**EXERCISE DESCRIPTION:**
Track down each line below containing the string "reordered" and copy it.

== GIVEN ENTRIES

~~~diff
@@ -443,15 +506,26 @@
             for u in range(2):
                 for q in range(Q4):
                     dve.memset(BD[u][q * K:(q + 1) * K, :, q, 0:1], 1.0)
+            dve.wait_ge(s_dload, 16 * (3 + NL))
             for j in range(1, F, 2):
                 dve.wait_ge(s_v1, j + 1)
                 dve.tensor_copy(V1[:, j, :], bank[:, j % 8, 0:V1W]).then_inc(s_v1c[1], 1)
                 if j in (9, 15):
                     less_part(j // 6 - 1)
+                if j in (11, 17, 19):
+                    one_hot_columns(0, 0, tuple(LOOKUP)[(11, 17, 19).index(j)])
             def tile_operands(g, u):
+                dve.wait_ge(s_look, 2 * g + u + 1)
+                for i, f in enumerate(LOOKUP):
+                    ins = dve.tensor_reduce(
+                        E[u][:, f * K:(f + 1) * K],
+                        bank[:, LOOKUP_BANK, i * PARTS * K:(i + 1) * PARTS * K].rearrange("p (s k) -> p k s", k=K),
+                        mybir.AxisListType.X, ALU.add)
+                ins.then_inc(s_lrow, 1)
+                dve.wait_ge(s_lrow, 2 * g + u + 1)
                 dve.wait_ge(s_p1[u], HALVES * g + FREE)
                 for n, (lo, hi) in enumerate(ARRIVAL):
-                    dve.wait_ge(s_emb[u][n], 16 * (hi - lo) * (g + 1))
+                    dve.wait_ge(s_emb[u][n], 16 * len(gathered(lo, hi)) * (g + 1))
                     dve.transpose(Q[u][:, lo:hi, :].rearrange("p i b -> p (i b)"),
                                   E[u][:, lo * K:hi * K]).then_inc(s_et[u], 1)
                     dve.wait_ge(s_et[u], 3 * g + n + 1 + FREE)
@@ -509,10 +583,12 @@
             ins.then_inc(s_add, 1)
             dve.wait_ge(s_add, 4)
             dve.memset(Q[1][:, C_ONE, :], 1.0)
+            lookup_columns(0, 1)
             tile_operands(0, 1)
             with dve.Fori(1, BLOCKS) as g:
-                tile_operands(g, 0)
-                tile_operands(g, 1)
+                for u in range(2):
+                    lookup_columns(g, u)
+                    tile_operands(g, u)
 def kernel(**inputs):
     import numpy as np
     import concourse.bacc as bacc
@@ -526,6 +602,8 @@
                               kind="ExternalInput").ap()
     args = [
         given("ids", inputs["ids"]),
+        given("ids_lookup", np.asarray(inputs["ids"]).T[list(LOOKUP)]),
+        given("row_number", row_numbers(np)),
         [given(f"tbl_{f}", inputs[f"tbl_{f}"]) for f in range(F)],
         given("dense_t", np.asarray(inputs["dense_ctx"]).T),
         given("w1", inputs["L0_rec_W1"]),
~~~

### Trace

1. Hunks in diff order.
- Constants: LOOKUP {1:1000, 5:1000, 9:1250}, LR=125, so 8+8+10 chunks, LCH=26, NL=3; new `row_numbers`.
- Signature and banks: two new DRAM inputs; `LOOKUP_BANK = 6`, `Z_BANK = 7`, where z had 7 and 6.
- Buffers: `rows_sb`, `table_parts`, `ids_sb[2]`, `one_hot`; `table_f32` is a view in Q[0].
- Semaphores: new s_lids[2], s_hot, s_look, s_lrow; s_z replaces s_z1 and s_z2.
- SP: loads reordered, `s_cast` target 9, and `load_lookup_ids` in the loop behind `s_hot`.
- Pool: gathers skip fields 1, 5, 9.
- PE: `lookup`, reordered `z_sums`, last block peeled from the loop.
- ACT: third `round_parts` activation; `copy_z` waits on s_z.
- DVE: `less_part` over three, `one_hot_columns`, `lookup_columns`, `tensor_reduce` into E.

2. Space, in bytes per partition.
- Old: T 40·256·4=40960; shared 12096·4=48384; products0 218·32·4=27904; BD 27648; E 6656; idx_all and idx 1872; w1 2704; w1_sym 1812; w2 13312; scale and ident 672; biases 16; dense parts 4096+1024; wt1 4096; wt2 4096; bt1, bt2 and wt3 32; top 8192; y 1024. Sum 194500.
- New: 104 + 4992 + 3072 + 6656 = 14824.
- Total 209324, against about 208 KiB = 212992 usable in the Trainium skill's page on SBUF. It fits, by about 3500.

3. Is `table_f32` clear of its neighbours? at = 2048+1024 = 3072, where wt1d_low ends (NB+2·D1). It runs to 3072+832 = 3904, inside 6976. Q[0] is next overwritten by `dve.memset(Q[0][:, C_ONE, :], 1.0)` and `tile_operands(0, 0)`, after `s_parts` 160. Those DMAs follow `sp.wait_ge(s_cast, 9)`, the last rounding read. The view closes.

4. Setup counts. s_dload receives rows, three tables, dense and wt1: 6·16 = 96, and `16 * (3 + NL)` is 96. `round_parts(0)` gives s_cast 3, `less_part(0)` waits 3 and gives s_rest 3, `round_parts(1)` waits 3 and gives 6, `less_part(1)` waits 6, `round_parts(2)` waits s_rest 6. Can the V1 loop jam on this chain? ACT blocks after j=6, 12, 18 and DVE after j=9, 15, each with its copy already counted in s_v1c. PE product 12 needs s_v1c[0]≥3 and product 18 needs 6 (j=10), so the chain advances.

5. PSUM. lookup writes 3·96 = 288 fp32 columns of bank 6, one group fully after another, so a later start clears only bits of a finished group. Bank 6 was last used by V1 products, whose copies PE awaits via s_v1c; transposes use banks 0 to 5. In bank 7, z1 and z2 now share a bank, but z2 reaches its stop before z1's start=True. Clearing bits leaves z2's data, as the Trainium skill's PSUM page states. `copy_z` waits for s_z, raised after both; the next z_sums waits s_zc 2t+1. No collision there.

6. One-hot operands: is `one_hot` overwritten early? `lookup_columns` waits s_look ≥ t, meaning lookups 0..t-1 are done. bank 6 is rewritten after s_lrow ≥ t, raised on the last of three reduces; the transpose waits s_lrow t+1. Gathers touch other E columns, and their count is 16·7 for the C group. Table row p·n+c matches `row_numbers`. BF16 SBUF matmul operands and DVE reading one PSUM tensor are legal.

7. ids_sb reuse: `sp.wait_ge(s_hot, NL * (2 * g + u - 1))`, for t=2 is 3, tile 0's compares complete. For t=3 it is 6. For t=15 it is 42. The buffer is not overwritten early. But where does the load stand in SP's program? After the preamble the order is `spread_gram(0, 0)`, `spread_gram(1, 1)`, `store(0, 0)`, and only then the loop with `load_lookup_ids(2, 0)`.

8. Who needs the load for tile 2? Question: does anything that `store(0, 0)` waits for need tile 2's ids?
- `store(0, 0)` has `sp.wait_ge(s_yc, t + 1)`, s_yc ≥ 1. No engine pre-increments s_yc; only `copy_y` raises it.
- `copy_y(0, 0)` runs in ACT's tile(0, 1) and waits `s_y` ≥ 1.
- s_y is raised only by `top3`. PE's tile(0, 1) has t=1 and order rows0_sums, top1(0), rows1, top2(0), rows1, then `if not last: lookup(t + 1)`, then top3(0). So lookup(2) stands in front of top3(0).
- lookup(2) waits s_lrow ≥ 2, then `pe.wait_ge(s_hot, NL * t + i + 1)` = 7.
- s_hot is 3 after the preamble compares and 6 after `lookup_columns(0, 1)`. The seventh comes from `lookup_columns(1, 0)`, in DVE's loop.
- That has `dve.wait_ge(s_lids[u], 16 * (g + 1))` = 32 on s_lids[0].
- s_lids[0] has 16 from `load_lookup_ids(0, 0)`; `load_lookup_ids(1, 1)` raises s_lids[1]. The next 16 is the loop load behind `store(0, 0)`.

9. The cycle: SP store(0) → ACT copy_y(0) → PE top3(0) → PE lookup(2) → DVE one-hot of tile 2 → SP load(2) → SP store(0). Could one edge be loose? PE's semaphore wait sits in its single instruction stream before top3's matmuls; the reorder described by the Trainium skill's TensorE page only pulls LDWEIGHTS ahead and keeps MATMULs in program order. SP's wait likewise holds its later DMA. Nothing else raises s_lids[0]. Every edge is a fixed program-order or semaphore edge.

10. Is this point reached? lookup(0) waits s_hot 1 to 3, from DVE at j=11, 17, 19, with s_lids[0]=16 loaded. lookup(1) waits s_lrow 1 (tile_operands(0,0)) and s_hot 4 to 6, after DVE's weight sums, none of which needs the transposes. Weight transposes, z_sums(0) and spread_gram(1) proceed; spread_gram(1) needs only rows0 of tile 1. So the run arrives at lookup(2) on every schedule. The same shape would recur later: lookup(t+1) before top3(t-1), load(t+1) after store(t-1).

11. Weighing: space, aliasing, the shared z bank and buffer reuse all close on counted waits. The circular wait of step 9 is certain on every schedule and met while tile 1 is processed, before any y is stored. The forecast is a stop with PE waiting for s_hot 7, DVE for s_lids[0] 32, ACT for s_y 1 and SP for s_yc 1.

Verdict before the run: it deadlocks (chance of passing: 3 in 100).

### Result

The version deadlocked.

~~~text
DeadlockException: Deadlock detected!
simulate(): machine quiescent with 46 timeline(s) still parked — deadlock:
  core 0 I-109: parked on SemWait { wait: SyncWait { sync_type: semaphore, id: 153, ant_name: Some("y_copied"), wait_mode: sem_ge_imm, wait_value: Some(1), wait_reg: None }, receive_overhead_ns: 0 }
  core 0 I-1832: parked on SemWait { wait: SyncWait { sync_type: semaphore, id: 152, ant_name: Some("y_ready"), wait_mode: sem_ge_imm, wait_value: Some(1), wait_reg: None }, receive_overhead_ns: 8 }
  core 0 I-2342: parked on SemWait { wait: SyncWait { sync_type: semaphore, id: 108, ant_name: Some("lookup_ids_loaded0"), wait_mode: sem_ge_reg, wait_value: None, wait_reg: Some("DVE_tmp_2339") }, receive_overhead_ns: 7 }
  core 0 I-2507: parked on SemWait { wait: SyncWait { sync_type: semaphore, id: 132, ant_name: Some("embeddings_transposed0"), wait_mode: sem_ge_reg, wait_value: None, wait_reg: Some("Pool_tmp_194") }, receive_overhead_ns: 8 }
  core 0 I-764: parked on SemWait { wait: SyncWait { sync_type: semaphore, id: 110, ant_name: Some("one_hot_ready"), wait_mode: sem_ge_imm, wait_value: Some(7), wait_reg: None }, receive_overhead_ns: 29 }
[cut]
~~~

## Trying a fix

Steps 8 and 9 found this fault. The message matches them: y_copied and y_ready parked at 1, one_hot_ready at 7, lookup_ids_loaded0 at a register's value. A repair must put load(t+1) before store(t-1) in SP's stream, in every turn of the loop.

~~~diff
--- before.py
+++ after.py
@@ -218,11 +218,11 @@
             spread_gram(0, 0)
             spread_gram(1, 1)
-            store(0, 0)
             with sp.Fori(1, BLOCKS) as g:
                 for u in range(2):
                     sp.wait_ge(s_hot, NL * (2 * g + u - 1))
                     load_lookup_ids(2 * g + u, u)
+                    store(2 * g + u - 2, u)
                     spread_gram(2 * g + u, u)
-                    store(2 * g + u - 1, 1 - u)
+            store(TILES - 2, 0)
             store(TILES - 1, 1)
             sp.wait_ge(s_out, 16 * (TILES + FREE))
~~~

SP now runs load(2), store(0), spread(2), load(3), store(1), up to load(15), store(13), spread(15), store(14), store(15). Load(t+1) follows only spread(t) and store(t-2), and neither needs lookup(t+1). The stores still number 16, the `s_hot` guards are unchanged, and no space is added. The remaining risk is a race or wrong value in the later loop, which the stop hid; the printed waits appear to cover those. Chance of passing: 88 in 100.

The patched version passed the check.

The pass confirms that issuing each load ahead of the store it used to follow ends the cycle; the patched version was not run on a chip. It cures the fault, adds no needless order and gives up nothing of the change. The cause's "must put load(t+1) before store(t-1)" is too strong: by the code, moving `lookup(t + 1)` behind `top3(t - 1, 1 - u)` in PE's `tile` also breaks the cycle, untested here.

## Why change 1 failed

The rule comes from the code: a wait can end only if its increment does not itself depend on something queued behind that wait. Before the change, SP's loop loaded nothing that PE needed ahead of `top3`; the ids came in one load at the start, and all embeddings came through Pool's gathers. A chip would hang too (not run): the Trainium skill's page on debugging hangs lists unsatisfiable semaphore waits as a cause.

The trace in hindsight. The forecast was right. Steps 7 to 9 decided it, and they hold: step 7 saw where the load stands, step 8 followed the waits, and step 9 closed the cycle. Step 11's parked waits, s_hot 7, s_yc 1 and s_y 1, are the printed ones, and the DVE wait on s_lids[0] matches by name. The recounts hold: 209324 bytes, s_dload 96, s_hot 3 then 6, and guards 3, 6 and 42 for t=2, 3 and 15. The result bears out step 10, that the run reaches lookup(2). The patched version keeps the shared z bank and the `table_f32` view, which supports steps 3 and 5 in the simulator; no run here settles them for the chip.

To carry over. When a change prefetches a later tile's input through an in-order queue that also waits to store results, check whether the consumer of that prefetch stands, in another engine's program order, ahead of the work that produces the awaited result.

====

**EXERCISE OUTPUT:**
- SP: loads reordered, `s_cast` target 9, and `load_lookup_ids` in the loop behind `s_hot`.
- PE: `lookup`, reordered `z_sums`, last block peeled from the loop.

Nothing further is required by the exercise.